El cuadro que nos dejan los mercados esta semana tiene, a nuestro juicio, una explicación básica que ya adelantábamos en nuestro comentario anterior: habrá más inflación para resolver el problema de la Gran Deuda. Esto impulsa a los activos no monetarios, entre ellos a las Bolsas. Se ha optado, en definitiva, por la política más "digerible" a nivel social, aunque no sea la política más ortodoxa.
El apoyo público parece así garantizado, pero la duda surge en la otra parte de la ecuación, en el dinero "privado". Y ahí las dudas siguen, y son más fuertes que nunca. La revisión a la baja del PIB americano, que solo ha crecido un 1,8% anualizado en el primer trimestre, y los problemas persistentes en la deuda europea, con los bonos griegos, irlandeses y portugueses en niveles de tipos de interés sencillamente insostenibles (el bono griego a dos años ha alcanzado un tipo del 25%) inquietan a los inversores serios. Igualmente el descalabro del dólar, que esta semana marcaba nuevos mínimos tras el discurso de Bernanke normalmente va a generar turbulencias en otros mercados.
En cierto modo, se está poniendo de manifiesto una paradoja que es ya evidente en la deuda periférica europea pero que podría extenderse a otros mercados. En la deuda griega o irlandesa hemos visto como al recibir esos países el dinero público de los rescates, los inversores privados exigen tipos de interés cada vez más altos para comprar bonos griegos o irlandeses, y además compran cada vez menos bonos, de forma que se va trasvasando financiación privada al sector público. Esa dinámica es no solo peligrosa, sino, además, llevada al extremo, insostenible, ya que no hay dinero público suficiente para suplir la sequía del mercado.

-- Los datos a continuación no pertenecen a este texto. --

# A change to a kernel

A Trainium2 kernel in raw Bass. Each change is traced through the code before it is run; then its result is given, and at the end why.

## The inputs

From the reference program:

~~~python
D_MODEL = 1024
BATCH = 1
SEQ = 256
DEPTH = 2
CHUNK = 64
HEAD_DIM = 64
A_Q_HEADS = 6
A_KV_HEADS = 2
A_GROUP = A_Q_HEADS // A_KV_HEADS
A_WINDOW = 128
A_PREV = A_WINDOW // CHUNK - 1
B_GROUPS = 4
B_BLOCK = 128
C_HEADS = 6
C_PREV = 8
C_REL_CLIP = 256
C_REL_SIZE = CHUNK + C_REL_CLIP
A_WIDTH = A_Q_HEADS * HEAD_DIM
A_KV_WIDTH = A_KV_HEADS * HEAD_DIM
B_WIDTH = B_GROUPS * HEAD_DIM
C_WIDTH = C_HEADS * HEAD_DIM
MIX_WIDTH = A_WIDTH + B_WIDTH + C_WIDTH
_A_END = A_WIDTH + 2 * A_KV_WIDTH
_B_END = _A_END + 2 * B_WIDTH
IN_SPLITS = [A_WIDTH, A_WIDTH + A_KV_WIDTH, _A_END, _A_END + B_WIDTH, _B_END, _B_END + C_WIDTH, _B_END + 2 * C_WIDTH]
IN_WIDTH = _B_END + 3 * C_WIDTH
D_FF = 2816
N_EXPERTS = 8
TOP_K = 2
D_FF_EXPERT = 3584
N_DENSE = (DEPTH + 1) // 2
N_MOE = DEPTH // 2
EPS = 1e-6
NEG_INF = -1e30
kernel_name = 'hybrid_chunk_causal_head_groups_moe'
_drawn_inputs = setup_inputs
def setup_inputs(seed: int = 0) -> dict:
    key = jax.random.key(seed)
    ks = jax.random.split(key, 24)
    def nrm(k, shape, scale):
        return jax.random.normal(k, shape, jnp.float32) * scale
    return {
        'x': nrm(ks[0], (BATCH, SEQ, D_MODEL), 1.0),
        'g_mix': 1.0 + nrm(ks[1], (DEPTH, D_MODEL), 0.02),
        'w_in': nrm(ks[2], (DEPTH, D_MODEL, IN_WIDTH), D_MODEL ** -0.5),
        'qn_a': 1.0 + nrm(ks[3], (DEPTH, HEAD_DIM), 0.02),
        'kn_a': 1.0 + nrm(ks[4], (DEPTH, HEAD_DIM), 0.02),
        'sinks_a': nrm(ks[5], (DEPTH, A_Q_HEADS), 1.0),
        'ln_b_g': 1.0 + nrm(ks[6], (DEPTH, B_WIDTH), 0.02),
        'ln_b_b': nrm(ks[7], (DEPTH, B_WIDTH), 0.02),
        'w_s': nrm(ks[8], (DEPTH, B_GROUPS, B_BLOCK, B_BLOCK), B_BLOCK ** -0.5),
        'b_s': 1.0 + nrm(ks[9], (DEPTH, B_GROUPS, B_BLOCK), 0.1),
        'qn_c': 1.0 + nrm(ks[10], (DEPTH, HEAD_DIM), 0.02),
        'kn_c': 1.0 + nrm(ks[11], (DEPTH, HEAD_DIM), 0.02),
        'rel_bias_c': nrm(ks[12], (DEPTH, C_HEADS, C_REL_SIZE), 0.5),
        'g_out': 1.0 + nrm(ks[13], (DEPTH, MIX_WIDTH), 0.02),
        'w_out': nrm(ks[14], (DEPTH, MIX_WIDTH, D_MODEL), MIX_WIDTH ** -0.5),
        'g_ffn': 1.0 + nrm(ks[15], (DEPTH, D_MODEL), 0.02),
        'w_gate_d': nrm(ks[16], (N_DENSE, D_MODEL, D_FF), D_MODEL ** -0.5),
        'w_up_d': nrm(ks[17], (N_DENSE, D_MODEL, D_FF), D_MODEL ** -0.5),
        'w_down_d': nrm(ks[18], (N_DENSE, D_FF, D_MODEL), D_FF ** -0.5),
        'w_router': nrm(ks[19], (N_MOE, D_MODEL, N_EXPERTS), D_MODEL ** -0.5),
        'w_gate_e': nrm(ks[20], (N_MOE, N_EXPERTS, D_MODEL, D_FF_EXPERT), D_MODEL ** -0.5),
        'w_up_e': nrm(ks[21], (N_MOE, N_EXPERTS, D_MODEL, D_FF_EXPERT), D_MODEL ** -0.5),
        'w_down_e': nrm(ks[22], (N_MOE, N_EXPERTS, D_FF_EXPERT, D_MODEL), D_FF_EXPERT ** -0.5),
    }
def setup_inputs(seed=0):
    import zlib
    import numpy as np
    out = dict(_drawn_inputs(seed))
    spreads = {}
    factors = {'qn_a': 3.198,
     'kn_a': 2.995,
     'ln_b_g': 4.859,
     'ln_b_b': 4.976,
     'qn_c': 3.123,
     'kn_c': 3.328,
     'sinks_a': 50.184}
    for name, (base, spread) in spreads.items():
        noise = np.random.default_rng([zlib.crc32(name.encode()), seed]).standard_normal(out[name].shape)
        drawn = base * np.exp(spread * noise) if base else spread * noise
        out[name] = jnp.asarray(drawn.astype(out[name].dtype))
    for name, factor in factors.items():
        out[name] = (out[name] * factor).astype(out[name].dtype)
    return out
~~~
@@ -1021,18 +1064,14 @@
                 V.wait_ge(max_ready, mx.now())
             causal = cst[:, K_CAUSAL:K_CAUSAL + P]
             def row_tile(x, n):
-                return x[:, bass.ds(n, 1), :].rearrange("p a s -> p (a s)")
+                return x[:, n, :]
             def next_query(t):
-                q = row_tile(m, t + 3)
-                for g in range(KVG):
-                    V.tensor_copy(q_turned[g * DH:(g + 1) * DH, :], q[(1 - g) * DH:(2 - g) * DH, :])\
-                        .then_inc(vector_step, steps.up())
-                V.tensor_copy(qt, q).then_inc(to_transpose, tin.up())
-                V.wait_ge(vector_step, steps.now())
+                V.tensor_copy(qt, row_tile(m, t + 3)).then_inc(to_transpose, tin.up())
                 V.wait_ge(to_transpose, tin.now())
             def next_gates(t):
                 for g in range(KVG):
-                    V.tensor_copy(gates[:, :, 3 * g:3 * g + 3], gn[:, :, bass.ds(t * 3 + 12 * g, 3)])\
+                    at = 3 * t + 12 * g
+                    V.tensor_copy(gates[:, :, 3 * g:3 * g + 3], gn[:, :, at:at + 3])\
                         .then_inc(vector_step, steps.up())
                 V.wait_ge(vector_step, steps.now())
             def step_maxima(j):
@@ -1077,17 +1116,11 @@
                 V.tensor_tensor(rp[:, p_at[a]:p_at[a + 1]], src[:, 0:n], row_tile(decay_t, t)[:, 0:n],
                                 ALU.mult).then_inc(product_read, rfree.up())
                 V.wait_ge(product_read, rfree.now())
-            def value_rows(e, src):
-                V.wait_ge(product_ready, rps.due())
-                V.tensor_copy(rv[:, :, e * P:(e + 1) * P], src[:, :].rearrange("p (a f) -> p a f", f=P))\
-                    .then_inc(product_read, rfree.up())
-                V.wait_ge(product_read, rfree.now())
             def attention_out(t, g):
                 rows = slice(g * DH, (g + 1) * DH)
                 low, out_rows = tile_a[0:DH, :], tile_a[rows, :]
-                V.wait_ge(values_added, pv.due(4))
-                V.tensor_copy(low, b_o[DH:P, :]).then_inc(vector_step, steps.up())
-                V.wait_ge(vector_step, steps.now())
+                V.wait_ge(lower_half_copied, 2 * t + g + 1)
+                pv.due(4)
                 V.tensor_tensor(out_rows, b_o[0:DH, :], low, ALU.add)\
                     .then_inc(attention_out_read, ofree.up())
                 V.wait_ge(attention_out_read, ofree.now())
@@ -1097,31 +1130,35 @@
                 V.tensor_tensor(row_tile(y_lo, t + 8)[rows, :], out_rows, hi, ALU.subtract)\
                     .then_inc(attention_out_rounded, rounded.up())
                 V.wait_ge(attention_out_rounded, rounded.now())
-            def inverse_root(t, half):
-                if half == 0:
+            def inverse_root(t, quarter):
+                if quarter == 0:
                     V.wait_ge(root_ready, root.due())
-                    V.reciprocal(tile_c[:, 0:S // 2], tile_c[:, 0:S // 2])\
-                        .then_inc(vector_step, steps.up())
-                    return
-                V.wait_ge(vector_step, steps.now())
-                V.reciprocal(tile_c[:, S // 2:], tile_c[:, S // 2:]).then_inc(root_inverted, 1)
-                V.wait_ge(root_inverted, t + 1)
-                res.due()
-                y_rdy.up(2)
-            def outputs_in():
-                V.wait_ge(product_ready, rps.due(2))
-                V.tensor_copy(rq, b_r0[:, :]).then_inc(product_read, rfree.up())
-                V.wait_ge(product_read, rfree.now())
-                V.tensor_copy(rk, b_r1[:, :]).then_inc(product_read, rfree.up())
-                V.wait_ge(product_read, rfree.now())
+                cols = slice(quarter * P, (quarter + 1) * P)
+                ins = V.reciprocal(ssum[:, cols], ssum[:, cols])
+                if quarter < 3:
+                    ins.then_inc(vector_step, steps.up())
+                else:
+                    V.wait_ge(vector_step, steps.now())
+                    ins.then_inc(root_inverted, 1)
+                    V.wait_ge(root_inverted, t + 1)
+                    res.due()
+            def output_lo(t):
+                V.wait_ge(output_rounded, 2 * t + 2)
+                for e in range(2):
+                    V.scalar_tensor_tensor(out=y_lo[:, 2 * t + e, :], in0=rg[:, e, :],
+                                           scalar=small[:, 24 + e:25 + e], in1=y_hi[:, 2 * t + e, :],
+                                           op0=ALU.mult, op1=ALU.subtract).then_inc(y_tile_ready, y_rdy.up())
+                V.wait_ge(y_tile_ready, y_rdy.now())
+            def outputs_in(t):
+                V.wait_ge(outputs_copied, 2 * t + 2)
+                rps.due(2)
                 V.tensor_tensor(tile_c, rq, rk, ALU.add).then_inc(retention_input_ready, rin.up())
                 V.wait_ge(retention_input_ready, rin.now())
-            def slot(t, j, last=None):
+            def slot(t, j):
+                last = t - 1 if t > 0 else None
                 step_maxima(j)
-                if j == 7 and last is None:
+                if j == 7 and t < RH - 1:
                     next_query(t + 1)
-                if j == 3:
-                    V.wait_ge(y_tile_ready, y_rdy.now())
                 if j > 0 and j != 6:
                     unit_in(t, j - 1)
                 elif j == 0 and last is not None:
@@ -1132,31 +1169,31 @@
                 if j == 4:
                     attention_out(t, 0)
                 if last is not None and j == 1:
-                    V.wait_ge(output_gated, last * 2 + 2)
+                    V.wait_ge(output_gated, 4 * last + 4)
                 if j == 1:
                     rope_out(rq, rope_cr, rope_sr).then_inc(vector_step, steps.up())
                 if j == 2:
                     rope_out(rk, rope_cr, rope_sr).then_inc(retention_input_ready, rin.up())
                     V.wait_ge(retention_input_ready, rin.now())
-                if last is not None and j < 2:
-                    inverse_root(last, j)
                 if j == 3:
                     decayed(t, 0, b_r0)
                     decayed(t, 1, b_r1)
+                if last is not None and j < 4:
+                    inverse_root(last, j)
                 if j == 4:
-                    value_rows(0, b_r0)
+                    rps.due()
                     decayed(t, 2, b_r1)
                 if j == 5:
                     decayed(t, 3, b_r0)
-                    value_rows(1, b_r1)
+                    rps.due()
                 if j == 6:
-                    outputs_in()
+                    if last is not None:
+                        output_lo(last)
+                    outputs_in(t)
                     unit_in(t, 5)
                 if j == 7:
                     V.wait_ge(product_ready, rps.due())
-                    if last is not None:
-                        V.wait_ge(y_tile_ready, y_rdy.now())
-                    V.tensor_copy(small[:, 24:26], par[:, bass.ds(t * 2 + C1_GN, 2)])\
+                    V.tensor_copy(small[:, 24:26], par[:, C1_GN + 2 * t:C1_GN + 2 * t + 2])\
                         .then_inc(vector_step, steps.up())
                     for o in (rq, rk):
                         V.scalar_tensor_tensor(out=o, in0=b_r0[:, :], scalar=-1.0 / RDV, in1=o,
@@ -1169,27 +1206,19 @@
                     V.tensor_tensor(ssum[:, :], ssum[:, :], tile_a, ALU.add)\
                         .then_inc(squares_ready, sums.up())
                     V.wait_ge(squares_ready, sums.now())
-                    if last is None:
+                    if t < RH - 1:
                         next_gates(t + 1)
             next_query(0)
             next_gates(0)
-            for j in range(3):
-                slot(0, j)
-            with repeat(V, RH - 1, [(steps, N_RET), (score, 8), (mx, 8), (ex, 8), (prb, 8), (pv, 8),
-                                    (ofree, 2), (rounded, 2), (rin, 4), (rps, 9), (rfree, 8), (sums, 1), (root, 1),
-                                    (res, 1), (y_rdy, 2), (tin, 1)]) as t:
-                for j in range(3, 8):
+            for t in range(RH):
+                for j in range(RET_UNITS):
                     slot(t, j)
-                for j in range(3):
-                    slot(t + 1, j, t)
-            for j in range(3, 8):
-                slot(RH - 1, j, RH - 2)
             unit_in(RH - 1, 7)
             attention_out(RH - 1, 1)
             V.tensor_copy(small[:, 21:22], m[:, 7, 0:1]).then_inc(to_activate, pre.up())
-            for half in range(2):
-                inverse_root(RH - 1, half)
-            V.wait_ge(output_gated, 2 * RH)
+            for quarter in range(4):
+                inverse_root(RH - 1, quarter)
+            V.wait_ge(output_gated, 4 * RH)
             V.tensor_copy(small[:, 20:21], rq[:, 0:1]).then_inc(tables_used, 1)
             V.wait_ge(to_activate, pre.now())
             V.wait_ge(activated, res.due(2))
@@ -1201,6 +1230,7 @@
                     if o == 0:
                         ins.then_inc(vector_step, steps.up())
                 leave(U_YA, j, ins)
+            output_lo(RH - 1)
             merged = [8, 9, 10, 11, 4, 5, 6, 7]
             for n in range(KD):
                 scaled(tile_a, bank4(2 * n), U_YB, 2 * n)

Lo mismo puede pasar en los mercados en general. Si los apoyos públicos, monetarios o fiscales, no se ven acompañados de la confianza privada, al final la cosa no funcionará, porque el apoyo público se agotará y si no hay relevo privado todo se caerá. Por eso es muy importante y a la vez muy delicada la actuación de los responsables de la política económica y monetaria. Lo que se haga no valdrá de nada si no inspira confianza a los agentes privados. No se puede de forma indefinida mantener artificialmente a los mercados.
Esta idea puede verse desde otro ángulo, al que apuntaba recientemente Nassim Taleb, el autor del "Cisne Negro". Decía Taleb que los sistemas en los que artificialmente se elimina la volatilidad tienden a provocar turbulencias a gran escala en algún momento, ya que al evitar los ajustes necesarios, esos ajustes se producen luego de golpe y de forma violenta.
Desde el punto de vista técnico, la gran noticia de la pasada semana es que el futuro del S&P ha roto de forma clara el nivel 1.335 y cerró el viernes en 1.360 puntos. Esto quiere decir que los 1.400 puntos o incluso 1.500 puntos que algunos pronosticaban para el S&P a fin de año ya están más cerca, alimentados por la enorme liquidez de apoyo y por los buenos resultados empresariales.
Sin embargo, en esta semana en la que conoceremos datos macro de cierta relevancia, entre otros los ISM de manufacturas y servicios y el informe de empleo de abril en la economía norteamericana, y en la que todavía hay algunos resultados empresariales importantes (BBVA, BNP, Siemens, Societé, BMW...) pero ya menos, nuestra posición es claramente de cautela, pese a haber roto al alza el S&P resistencias técnicas importantes.
La situación de las divisas, la fortísima subida del petróleo y el oro, el desplome del dólar, los niveles mínimos de volatilidad, con el futuro del Vix en 16,7 al cierre del viernes, y la cada vez peor situación de la deuda periférica europea nos hacen ser cautelosos al empezar mayo tras un mes de abril que ha cerrado con fuertes subidas en las Bolsas.